钢-混凝土组合梁桥温度场与温度效应研究综述

组合结构桥梁由热工性能差异显著的钢材和混凝土构成，温度效应往往成为控制其设计和应用的关键因素，因此，对其温度场和温度效应进行准确地计算与评估具有重要的科研价值与工程意义。对组合结构桥梁温度场与温度效应开展了综述研究。首先，对各国桥梁规范温度荷载的规定进行归纳对比，讨论不同规范中温度荷载计算方法的特点，总结中国现有规范对全国气候划分的分辨率不足、对日照辐射的考虑不够完善等有待提升之处；其次，对国内外桥梁温度场与温度效应研究的发展与现状进行调研，重点分析中国钢-混凝土组合结构桥梁温度场与温度效应的研究进展，对现有研究的不足进行讨论；再次，提出基于可靠度理论的组合结构桥梁设计温度荷载模型，可使用气象部门统计的温度统计资料，通过MATLAB高效数值模型计算形成组合结构桥梁温度场时程数据，进一步利用极值模型获得桥梁设计的温度荷载代表值，快速、高效地实现对桥梁地理信息、结构参数等因素的考虑；最后，以北京地区典型3跨连续直线组合梁桥为算例，对连续钢-混凝土组合桥梁的温度效应展开研究。提出的基于可靠度理论与MATLAB的钢-混凝土组合结构桥梁设计温度荷载模型，可实现任意地区组合结构桥梁温度场的精确计算并显著提升计算效率。
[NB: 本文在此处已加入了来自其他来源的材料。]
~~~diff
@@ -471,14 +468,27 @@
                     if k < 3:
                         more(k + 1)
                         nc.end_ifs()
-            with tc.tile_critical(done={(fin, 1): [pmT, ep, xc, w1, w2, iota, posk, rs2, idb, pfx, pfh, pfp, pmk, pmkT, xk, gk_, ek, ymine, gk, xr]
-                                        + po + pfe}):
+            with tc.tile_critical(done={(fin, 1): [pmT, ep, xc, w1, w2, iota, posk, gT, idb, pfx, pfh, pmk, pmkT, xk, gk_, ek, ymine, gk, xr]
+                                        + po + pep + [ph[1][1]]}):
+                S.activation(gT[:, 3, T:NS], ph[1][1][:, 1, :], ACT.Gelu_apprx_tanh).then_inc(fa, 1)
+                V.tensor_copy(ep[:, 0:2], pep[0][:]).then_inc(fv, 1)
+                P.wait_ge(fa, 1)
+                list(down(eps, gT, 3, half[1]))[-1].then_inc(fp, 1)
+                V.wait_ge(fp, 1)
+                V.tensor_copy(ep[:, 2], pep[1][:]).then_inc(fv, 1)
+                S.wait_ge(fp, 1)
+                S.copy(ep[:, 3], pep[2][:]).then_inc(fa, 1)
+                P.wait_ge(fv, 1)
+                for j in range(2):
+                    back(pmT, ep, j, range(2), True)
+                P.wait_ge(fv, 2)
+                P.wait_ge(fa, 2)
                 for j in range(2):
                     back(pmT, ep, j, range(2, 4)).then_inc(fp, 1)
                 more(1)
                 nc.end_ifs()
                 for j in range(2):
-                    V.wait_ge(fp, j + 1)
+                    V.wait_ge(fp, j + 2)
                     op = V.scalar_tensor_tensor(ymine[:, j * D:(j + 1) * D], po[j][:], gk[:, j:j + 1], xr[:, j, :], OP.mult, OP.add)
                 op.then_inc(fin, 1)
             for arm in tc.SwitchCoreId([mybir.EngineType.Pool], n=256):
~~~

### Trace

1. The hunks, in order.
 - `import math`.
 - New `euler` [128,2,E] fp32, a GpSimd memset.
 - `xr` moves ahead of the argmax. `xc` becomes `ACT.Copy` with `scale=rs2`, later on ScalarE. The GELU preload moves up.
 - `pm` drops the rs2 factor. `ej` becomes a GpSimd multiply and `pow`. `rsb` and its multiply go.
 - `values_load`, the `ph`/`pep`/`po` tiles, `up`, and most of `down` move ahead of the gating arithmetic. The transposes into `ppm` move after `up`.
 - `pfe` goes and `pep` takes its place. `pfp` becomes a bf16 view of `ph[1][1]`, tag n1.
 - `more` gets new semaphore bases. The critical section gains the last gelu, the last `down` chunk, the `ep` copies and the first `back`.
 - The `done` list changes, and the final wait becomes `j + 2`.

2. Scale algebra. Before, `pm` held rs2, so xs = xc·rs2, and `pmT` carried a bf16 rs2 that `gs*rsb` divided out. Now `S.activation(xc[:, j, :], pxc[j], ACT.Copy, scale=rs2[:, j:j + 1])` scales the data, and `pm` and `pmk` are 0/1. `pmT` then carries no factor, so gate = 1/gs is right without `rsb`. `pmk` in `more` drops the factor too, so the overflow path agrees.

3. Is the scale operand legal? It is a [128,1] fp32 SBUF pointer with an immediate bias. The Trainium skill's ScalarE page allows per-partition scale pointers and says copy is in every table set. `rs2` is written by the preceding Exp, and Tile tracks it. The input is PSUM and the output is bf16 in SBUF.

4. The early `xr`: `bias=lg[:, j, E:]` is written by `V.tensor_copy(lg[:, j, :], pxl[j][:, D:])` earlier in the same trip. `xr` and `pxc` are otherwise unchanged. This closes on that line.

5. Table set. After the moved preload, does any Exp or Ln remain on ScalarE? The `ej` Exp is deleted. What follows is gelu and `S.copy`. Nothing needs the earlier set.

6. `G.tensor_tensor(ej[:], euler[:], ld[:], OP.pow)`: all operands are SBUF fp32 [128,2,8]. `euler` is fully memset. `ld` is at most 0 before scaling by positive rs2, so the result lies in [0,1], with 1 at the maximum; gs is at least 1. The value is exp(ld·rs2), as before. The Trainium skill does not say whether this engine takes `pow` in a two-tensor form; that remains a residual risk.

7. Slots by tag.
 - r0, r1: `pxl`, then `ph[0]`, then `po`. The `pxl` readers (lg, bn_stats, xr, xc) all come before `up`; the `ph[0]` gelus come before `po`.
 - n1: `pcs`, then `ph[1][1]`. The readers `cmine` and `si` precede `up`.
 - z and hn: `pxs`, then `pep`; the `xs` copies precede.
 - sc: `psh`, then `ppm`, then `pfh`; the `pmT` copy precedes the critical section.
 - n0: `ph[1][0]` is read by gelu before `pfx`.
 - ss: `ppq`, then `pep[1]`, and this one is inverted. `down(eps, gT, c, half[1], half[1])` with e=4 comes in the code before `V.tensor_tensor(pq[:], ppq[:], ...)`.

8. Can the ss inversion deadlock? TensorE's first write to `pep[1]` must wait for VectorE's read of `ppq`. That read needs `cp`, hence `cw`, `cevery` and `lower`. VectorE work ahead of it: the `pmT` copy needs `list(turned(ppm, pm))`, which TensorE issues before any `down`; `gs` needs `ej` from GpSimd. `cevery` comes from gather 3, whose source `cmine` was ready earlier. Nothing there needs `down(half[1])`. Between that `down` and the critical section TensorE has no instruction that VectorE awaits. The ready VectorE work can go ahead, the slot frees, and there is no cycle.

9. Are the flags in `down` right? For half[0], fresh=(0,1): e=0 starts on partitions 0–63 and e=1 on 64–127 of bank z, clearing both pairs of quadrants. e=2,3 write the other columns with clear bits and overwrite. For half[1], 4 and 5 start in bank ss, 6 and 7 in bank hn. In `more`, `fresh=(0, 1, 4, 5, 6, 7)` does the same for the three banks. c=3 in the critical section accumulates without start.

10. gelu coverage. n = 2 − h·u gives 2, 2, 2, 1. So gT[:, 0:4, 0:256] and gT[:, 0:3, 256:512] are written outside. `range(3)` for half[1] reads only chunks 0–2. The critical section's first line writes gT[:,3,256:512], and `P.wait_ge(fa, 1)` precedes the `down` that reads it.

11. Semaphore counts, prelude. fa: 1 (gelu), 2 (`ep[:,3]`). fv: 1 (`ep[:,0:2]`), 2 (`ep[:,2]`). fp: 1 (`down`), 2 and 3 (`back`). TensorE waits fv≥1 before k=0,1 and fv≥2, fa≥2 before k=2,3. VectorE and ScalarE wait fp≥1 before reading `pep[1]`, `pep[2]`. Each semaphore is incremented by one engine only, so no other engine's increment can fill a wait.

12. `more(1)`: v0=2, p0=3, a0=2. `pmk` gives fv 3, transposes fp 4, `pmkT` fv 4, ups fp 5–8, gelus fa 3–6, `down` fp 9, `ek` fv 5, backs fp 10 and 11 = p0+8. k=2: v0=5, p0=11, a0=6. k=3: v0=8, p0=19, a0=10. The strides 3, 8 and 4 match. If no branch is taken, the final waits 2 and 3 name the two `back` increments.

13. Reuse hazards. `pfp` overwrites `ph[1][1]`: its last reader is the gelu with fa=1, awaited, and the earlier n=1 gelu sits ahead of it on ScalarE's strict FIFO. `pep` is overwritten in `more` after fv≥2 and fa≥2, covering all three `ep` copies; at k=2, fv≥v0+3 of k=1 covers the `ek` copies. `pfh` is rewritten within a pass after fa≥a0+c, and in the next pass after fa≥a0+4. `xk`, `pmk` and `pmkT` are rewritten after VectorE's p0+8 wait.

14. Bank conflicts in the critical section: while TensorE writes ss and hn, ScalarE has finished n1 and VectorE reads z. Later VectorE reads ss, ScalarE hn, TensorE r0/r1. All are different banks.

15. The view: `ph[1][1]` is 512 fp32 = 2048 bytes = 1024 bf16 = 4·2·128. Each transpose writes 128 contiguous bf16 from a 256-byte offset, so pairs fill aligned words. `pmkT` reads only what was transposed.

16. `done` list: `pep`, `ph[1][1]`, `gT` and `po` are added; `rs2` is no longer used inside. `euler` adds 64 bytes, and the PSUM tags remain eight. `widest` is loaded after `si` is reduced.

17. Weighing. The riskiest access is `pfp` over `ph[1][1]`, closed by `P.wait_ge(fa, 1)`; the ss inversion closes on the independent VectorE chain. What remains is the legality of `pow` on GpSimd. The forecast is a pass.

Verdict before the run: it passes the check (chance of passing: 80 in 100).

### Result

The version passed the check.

Review of Temperature Distribution and Temperature Effects of Steel-concrete Composite Girder Bridges in China

Composite bridges are composed of steel and concrete,which show significant differences in thermal performance. Temperature effects are often a major factor in controlling the design and application of composite bridges. Therefore, it is of great research value and engineering significance to conduct analysis on the temperature distribution and temperature effects of composite bridges. Thus, this study reviews the temperature distribution and temperature effects of composite bridges. First, the contents of the temperature loading of bridge codes for multiple countries are summarized and compared. Features related to the temperature load calculation method in different codes are discussed. The problems of insufficient resolution of national climate classification and insufficient consideration of solar radiation in China's existing codes are also examined. Second, the development and current status of research on bridge temperature loading and temperature effects at home and abroad are fully investigated. The progress of research on temperature loading and temperature effects of domestic steel-concrete composite bridges is analyzed. Third, a temperature distribution model for the design of composite bridges based on the reliability theory is proposed. Temperature statistics from a meteorological department can be used to calculate the time-history data of a bridge structure's temperature field through an efficient numerical model of MATLAB. The design representative temperature load of the bridge is further obtained using the extreme value model. The proposed method can consider bridge geographic information, structural parameters, and other factors quickly and efficiently. Finally, the temperature effects of continuous steel-concrete composite bridges are studied based on an investigation of a typical three-span continuous straight composite beam bridge in Beijing. The temperature distribution model based on reliability theory and MATLAB for the design of steel-concrete composite bridges as proposed in this study can accurately calculate the temperature field of a composite structure bridge in any area and significantly improve the calculation efficiency.